Como em Bela Tarr, no Cavalo de Turim. 
Nós recortados e sugados pela escuridão luminosa. 
Haverá o escuro mesmo escuro sempre escuro? Ou será como o
silêncio, que nunca chega a haver absolutamente? "\"a primeira coisa a morrer são os olhos\".»"
Para mim (“Tranquilidade ferida do sim, faca do não”) também é como Santo Cirilo diz: “O dragão está num dos lados do caminho vigiando quem passa.
Tende cuidado, para que ele não vos devore.”
Que nos persegue e nos pesa o despojamento ao mesmo tempo que
vai apontando o que vamos fazendo aos outros a pensar ou a olhar apenas para nós, e que
depois… depois. É esperar que não seja sempre demasiado tarde, depende da forma como ferimos ou vamos ferindo.

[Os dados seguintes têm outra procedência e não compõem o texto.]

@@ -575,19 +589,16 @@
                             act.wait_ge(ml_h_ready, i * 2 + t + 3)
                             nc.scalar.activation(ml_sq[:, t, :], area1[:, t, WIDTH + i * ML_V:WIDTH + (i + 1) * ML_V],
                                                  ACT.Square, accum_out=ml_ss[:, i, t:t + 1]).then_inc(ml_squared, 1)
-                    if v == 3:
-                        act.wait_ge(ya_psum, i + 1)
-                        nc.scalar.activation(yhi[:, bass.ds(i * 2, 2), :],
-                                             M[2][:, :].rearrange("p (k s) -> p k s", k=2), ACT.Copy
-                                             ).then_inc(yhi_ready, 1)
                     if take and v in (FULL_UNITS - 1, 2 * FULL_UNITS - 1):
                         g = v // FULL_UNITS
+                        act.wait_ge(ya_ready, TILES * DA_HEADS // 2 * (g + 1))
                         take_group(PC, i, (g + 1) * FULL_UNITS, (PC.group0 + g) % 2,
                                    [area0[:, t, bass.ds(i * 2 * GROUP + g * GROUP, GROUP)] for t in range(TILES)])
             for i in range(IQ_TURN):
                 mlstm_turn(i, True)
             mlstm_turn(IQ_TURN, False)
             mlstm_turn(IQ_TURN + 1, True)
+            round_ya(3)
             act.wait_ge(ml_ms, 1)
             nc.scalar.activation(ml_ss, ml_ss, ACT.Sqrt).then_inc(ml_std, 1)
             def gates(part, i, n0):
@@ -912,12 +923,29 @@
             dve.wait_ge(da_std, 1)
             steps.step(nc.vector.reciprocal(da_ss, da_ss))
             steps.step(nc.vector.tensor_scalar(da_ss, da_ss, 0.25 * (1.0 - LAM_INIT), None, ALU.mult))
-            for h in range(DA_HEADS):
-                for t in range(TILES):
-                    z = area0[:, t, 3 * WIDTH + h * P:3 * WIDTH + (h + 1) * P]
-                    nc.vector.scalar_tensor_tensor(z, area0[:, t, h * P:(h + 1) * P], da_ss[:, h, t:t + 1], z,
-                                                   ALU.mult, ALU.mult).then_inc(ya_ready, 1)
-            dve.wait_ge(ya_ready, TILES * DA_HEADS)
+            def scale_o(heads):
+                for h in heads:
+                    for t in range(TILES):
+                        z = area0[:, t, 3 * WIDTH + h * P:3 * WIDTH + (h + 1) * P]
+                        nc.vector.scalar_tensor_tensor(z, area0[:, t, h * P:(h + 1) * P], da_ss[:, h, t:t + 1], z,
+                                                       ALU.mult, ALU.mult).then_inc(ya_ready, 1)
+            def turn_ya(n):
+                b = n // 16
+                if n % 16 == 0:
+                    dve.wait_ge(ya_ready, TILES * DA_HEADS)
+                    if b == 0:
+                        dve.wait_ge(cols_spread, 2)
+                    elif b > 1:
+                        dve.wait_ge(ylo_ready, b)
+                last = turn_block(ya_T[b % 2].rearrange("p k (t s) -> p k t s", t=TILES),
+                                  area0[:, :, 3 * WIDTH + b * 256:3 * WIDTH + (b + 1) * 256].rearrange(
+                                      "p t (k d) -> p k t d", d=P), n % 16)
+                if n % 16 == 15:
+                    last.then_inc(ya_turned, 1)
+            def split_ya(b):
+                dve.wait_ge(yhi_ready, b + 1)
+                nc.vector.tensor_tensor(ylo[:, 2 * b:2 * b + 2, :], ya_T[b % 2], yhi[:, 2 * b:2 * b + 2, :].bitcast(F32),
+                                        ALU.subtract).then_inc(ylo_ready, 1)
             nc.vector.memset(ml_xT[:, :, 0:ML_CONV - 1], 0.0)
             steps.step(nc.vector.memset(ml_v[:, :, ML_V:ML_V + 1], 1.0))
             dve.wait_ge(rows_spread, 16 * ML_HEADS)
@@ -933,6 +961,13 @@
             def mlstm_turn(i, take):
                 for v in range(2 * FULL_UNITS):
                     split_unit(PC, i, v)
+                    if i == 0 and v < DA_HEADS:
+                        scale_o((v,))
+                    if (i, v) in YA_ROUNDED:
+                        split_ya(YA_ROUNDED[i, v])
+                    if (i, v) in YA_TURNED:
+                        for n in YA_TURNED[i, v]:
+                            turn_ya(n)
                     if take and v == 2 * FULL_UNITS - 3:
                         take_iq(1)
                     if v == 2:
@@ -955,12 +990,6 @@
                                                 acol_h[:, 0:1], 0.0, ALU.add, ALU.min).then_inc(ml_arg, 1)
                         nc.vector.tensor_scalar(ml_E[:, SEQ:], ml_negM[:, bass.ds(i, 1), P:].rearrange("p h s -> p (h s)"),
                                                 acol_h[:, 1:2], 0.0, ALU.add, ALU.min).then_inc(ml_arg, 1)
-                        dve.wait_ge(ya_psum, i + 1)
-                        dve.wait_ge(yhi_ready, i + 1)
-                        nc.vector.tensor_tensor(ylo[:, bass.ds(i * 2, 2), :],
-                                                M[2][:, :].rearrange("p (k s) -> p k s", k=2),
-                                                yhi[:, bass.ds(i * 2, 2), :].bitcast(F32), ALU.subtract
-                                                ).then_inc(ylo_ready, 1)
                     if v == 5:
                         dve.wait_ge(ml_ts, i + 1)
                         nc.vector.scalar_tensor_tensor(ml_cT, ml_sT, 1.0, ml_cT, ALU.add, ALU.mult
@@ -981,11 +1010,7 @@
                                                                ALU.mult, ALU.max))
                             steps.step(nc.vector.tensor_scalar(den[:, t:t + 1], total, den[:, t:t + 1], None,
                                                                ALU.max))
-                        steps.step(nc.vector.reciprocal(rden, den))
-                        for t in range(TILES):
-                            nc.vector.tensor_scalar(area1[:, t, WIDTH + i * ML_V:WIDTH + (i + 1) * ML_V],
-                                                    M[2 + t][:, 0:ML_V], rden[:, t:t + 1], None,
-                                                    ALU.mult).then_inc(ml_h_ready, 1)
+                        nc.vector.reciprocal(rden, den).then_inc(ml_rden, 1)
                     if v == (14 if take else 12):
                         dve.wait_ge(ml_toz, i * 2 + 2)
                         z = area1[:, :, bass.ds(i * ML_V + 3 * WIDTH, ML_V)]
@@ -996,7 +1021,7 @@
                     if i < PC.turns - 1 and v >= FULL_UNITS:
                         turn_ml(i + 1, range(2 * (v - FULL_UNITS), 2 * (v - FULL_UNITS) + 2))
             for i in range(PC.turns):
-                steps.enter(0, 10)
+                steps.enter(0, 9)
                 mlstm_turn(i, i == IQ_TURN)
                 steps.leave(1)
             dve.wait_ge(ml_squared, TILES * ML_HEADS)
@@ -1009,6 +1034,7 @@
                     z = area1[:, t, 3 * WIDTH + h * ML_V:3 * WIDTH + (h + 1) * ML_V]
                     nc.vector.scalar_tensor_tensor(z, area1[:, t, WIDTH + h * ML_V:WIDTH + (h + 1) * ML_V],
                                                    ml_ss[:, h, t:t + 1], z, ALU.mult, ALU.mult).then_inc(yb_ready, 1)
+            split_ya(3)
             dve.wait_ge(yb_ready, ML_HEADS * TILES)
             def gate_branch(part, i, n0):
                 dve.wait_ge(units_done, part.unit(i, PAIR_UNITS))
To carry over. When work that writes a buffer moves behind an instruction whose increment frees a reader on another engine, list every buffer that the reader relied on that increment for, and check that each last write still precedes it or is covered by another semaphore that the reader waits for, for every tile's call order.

Como se se procurasse/mergulhasse todos os dias em cada uma dessas portas quase totalmente negras e
depois encontrasses em cada uma delas ou uma face do perfume vertiginoso e
obscuro ou fosses dar a um dos círculos do inferno (Em todo o areal, de um cair
lento,/chovia fogo em flocos dilatados,/como de neve em alpe sem o vento” ou “No
monte está de pé um grande velhos,/que volta os ombros para Damiata/e olha Roma
como seu espelho.”) ou. 
Pegue-se em palavras de Chafes: “Cobres de negro, mas nunca
consegues ocultar inteiramente tudo: fica sempre o rasto dessa pequena luz que
se move lentamente na penumbra. Sentas-te no escuro, no escuro dos teus «quadros
negros», e tacteias o que os olhos não vêem, essa acariciante ferida que não te
deixa dormir […] Ensinam-nos a prestar atenção aos mais pequenos detalhes da
vida e são, para mim, um sopro, uma respiração.”
Quase para terminar, Maria Filomena Molder: “Em Idea
della Prosa, Giorgio Agamben lembra que aqueles que voltam à vida após uma
morte aparente, se libertaram da necessidade de ter de morrer, i.e.,
libertaram-se da necessidade de representar a morte: interrogados sobre o que
lhes aconteceu não têm muito a dizer sobre a morte, mas encontram belas fábulas
acerca a vida. […] Só que não encontramos belas fábulas acerca da vida, antes uma
rememoração incompleta das calamidades esplendorosas de viver: nascimento,
viagem, respiração, tortura, passagem, imobilidade, desejo.”  
Para terminar, Eurípides, “Héracles”:
“ANFITRIÃO
Então tu desceste de facto até à mansão do Hades, filho?!
HÉRACLES
Sim! E conduzi até à luz do dia o monstro de tripla cabeça!
ANFITRIÃO
Dominando-o pela força das armas ou com os favores da Deusa?
HÉRACLES
Pela força das armas! É que tinha tido a felicidade de ver as
cerimónias dos iniciados nos mistérios!
[…]
ANFITRIÃO
E porque é que tu permaneceste tanto tempo nos Infernos?
HÉRACLES
Para salvar Teseu do Hades; foi isso que me levou tempo, pai.
ANFITRIÃO
E onde é que ele está?! Será que partiu para a terra pátria?
HÉRACLES
Dirigiu-se para Atenas, feliz por se ter libertado dos
Infernos!” 
De um outro tempo primordial também mas sobretudo de hoje (atente-se, por exemplo, nos títulos obras) Rui Chafes na sua epopeia sagrada (as ideias)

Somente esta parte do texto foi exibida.